NLH action just seems so dead on FTP. At 5/10 its just so loaded with 10 tabling 20/15 nit leatherass type grinders its so annoying. They give such little action and are pretty rarely bluffing past a cbet – it’s really hard to exploit and be winning much of any money off them cuz they’re just not getting out of line much past the occasional 4bet which is small anyways and exploiting it requires you to bluffshove your whole stack in. If FTP would add antes I think this would help a bit, but whatevs gotta deal w/ what ya got right? I’d be really interested in seeing some datamines but I’d be super shocked if much of anyone is running above 3BB/100 over a substantial sample size.
I recently read a Brandon Adams interview and I think he puts it pretty well bringing up a number of good points. Anyways, I think PLO is where the gold’s at right now and I’m going to really be grinding it working on it exclusively for the time being.
Here’s some pics of the finally furnished apartment.
No graphs or stats this time way too many pics & I’m feelin’ kinda lazy at the moment. I’m a bit frustrated with the state of the games right now. 5/10 on ftp is really tough, I do my best to game select but the fact of the matter is 90% of the games that run are just absolute shit with little to no fish.
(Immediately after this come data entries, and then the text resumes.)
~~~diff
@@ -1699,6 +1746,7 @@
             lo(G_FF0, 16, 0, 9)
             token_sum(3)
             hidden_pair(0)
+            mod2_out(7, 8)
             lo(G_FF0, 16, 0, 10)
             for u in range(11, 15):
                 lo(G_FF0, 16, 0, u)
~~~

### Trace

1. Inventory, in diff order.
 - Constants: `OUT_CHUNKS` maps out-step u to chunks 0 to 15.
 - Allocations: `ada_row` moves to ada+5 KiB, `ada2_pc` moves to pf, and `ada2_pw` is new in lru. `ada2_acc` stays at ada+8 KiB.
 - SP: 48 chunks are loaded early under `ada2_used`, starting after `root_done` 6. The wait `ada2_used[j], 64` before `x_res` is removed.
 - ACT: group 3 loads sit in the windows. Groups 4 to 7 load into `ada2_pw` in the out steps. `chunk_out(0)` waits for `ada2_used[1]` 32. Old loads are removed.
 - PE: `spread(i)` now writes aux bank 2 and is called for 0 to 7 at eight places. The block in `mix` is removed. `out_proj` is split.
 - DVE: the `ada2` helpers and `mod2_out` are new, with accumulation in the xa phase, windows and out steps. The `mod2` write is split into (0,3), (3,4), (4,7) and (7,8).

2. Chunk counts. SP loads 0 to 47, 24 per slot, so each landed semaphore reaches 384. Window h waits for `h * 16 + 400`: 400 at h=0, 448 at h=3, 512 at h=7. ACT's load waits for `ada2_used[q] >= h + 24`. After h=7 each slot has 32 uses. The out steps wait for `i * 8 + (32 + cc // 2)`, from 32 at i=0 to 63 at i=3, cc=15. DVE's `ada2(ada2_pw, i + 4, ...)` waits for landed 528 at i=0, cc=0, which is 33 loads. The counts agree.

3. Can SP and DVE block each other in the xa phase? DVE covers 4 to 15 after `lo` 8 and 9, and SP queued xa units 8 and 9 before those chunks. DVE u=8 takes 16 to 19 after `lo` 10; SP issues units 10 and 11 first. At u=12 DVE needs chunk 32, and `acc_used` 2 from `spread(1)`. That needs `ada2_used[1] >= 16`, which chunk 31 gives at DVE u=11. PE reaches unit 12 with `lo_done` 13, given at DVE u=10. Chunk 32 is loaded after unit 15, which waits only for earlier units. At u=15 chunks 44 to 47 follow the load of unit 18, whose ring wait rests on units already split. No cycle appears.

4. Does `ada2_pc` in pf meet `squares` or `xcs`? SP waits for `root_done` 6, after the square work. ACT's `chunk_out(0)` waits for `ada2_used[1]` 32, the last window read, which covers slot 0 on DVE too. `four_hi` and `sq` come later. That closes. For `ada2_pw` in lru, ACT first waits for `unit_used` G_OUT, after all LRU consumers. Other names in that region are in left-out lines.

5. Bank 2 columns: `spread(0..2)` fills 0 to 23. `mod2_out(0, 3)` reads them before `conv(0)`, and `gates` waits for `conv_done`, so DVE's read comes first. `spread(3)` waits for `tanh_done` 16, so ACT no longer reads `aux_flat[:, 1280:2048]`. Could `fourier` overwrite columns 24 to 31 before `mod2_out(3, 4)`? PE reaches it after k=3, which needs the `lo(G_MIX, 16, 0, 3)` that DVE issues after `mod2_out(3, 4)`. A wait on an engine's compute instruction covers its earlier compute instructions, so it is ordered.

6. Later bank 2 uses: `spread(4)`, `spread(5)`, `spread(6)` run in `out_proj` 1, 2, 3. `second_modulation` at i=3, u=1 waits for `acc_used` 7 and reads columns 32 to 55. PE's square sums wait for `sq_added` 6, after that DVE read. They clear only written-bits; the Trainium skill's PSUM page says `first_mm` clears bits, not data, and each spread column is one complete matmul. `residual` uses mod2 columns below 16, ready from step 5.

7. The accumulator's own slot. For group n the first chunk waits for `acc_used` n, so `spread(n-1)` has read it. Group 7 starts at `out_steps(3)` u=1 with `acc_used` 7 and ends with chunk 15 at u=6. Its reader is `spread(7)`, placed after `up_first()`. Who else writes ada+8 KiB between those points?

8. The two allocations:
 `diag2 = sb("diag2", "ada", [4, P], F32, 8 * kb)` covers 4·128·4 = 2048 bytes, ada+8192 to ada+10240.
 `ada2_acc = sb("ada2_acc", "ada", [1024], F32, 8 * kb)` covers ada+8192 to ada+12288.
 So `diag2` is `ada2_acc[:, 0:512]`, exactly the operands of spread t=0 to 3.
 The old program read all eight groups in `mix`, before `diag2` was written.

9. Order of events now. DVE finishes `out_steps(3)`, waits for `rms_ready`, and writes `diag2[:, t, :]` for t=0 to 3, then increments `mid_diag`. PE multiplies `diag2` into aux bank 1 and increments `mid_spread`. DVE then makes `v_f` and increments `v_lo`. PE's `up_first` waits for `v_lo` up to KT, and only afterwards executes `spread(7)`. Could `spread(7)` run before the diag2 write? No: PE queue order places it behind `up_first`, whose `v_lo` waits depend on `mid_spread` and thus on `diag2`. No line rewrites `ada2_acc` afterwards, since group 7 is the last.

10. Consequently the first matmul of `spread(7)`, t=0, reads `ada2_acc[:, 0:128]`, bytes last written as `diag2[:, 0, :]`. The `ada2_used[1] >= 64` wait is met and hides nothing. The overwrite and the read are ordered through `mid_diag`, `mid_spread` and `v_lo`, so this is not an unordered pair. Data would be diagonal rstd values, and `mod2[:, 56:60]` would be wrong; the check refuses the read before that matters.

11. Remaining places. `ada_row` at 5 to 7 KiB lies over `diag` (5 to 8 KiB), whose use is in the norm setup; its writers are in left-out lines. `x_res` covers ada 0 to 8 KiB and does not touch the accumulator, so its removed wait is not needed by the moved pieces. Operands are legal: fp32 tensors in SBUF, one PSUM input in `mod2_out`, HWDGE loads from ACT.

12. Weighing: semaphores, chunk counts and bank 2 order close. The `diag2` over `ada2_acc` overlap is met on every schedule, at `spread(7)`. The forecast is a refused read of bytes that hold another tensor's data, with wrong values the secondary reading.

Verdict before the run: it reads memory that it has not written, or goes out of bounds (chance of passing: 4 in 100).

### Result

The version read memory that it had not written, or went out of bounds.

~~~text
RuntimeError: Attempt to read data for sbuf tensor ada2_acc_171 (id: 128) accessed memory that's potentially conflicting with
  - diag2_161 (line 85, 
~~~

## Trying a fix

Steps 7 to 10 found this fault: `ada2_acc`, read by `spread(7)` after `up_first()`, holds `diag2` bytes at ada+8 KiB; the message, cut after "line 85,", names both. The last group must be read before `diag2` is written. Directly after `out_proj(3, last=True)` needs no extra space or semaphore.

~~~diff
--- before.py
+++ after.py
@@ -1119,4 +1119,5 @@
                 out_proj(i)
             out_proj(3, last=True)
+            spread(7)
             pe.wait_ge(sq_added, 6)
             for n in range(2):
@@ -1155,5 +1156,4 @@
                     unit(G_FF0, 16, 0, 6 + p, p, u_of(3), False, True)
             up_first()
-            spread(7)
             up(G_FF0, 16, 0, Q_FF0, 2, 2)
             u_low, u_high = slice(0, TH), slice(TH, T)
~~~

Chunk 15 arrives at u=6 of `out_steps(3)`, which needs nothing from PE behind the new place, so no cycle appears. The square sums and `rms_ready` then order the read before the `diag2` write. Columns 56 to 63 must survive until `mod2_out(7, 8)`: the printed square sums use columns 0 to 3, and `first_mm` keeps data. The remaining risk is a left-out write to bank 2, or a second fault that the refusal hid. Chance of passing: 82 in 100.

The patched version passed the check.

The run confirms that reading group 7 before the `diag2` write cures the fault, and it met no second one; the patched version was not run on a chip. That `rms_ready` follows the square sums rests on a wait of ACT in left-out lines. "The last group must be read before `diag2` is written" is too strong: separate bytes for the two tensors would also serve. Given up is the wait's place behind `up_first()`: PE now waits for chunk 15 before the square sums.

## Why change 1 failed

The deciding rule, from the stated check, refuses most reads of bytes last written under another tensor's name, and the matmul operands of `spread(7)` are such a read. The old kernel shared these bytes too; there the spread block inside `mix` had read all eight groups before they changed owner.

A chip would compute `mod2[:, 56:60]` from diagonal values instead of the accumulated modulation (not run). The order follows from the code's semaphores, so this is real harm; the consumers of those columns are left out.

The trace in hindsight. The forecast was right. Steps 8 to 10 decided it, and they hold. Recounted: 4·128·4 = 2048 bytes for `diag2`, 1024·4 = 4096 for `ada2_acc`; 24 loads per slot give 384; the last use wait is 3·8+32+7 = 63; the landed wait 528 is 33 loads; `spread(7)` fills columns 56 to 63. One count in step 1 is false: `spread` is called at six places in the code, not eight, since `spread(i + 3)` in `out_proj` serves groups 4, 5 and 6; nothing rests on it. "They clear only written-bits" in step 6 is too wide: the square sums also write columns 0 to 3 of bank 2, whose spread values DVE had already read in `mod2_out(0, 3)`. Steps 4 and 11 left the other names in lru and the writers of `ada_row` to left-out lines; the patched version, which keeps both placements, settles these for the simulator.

I’m thinking about playing some more tomorrow and if I don’t win a decent amount I’m just gonna grind plo & work on that game til at least September.
I’ve definitely not been playing very well lately and actually been tilting abit. I used to be really, really good about this. I think it’s all from just being away from the games for so long and being out of a routine. I’ve now decided that I’m only going to play from ~noon-2pm and ~3pm-6pm on weekdays. Before I just kinda played whenever and seemed to just keep going til I spew off a buyin in some dumb bluff or bad call and then realize I’m playing bad and quit. Having a schedule should hopefully keep me focused for the entire time & avoid this problem in the future.
Best of luck at the tables. Check out pretty hilarious news story about a Mr. Gay.
http://www.wikiupload.com/images/gay.php
So as you can I see my first couple days back at the tables were pretty rough. I was pretty rusty and just playing very spewy in general. Since then I have experimented with my game quite a bit with donking, overbetting, and 3betting and just some crazy bluffs in general. I’ve come to some very cool conclusions and interesting lines I’m going to make my standard in the future. Games are real tough these days, thankfully I can say I haven’t played a single hand on stars since I’ve been back, but FTP is loaded with regs and I’ve been really racking my brain how to exploit them.
Don’t want to give away too much but one pretty cool thing I’ve been doing recently is 3-betting guys who always either 4-bet or fold when out of position smaller say to 9 big blinds instead of my usual 11. If they are never calling it is optimal to make it as small as possible while still maintaining some sort of fold equity preflop. While it does make it cheaper for them to 4-bet bluff me they win less when they do plus if I’m playing deep which I seem to be doing more of recently I can actually flat the 4-bet in position with reasonable hands and go from there.
If you haven’t seen it yet check out FoxwoodsFiend/DaEvils in the well on 2+2. While I’m not the guys biggest fan or anything it really can’t hurt to read it & he does provide his insight into how he thinks about the game a bit as well as a couple interesting points on turn play.
Enough poker talk for one day check out MONKEYS ICESKATING!